Апокалипсис Иоанна более впечатляющ. В качестве рубикона новой реальности (Христово царство) выступает книга с семью печатями – ее раскрытие и снятие печатей влекут за собой катаклизмы, судорги вселенной. Последняя отождествляется здесь с Землей – реальность понимается сугубо геоцентрицески, где небо и звезды – скорее антураж, декорации, нежели что-то, выходящее за рамки планеты: "И звезды небесные пали на землю как смоковница, потрясаемая сильным ветром, роняет незрелые смоквы свои; и небо скрылось, свившись как свиток … " (Откр. 6.13-14).

В Откровении мы встречаем явно отчетливое "ретро" в стиле ветхозаветных пророков на тему "Божьей грозы". Отличие же в том, что если у последних Бог восстанавливает завет со своим народом, враги евреев наказываются и все продолжается в том же ритме непредсказуемого "вечного настоящего", то у Иоанна речь идет уже о завершении всего прежнего земного развития, об Армаггедоне (вселенской битве сил добра и зла).

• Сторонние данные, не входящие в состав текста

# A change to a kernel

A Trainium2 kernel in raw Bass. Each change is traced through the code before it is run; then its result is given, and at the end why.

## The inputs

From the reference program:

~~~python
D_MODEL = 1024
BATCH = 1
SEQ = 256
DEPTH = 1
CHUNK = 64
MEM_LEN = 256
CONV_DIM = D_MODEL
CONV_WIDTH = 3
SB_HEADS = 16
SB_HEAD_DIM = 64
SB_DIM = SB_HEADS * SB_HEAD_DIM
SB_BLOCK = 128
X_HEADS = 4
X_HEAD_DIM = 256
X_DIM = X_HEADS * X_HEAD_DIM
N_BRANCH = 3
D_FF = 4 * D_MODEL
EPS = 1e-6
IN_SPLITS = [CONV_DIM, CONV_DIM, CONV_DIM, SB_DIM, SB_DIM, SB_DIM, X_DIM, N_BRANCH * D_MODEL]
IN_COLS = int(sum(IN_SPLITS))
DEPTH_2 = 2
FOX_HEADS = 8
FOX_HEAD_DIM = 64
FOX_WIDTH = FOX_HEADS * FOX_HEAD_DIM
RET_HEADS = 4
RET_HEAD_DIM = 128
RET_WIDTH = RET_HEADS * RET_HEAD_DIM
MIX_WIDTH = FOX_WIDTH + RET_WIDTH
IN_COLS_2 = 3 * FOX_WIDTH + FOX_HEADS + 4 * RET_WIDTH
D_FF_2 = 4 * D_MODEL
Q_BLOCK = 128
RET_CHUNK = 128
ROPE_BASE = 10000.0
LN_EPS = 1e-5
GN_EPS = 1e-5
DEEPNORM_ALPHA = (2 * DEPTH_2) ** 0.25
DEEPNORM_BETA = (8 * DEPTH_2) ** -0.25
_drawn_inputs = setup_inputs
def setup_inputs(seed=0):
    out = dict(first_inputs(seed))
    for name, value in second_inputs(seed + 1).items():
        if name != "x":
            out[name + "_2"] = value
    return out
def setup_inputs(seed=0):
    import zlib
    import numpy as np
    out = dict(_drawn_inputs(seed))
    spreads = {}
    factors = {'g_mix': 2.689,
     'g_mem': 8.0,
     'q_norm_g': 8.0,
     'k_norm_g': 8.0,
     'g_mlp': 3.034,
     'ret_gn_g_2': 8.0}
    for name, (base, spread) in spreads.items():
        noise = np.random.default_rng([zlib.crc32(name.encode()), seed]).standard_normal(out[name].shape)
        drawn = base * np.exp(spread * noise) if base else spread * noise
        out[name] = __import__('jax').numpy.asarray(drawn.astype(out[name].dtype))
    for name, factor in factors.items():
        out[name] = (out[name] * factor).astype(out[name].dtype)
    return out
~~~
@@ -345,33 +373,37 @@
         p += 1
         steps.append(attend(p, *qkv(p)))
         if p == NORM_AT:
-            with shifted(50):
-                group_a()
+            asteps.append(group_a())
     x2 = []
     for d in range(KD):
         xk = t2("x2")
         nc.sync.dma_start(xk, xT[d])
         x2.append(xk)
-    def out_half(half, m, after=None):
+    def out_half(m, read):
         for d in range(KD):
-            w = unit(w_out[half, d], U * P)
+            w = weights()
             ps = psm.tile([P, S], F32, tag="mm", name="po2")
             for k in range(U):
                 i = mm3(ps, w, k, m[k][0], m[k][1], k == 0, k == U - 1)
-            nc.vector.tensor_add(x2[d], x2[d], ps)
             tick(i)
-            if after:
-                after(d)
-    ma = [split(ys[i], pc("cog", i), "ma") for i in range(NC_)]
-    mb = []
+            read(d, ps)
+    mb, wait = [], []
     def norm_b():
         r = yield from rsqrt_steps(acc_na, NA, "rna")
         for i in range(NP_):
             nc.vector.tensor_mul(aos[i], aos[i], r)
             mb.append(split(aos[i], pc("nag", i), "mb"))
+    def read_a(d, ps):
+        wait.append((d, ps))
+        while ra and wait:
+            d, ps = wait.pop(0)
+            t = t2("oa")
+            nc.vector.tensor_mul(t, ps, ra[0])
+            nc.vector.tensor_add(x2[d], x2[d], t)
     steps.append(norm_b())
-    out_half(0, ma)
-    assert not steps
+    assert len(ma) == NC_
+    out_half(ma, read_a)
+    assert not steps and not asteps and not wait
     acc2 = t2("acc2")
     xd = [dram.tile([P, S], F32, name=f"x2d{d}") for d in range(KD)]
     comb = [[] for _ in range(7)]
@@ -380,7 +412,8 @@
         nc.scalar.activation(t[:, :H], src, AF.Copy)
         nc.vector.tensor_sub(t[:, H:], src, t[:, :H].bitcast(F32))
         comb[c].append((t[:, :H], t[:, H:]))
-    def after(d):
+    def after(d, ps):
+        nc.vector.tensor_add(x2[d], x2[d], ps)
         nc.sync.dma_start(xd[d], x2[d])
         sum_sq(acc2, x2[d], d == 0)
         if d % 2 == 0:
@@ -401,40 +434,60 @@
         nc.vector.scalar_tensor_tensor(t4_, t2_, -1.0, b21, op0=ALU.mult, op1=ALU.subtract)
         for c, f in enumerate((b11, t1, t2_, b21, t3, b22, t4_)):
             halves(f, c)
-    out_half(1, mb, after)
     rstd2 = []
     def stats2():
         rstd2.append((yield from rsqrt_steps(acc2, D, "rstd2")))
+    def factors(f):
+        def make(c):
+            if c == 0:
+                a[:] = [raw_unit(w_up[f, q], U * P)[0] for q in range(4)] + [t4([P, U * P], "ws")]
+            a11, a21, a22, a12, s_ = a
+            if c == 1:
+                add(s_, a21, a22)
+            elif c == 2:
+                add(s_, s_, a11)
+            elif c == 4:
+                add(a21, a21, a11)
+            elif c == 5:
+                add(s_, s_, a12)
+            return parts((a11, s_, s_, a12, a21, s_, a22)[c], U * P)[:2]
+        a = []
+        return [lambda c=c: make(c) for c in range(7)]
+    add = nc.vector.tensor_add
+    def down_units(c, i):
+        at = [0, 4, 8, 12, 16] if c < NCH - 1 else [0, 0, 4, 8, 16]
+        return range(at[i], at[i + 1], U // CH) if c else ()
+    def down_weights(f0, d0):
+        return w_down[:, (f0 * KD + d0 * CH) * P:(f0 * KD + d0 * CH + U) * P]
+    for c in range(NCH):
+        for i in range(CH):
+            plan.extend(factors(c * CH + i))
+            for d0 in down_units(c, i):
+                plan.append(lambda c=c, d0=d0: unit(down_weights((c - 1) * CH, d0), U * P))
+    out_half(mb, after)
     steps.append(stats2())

Семиричность (семь печатей, семь труб) здесь – вселенский шифр, где каждая цифра имеет свои символы (конь белый, рыжий, вороной, бледный, вопль убиенных праведников, потрясающие знамения и … безмолвие) и заданный алгоритм очередности вселенского потрясения. Причем налицо возрастание интенсивности событий, углубление потрясений, скорости событий, масштаба и круга охвата вселенной. От поражения флоры к поражению водно-морской, речной сферы. Затем поражение небесных объектов и только потом, после поражения страхом – преддверия казни, начинаются "точечные удары" по людям.

Сначала – это садистское поражение людей саранчой и только после – начало геноцида, который исходит не от сатаны, а от Бога. Треть людей уничтожается специально подготовленным корпусом Ангелов смерти через огонь, дым и серу.

Все эти события, однако, есть лишь преддверие собственно вселенской метаморфозы, которая достигает апогея в битве сил добра и зла, чему предшествет запланированное появление антихриста. Завершается все, конечно же, метафизическим happy end – раем, который оказывается, опять-таки в ветхозаветном стиле, метафорическим браком Иисуса с женой, невестой – Иерусалимом (медиация "Божьего народа" остается и здесь).

Таким образом, в Библии наличествуют две совершенно разные концепции реальности, предполагающие, что мы и собираемся продемонстрировать далее, разные интерпретации Бога и человека. Значения реальности в Ветхом завете -генетивны. Главное внимание уделено "началу" (творение) – что порождает такие ее характеристики как открытость, перспективизм, оптимистичность. Преобладает живое действие, динамика – возможны крутые сюжетные повороты в общении Бога и "Божьего народа" (иррациональность обоих). Предопределения кратковременны и корректируются реальными событиями, когда Бог изменяет свои решения. Доминируют изначальные устанавливания-полагания – законы, нормы. Здесь движется сама реальность, человек же – марионеточен.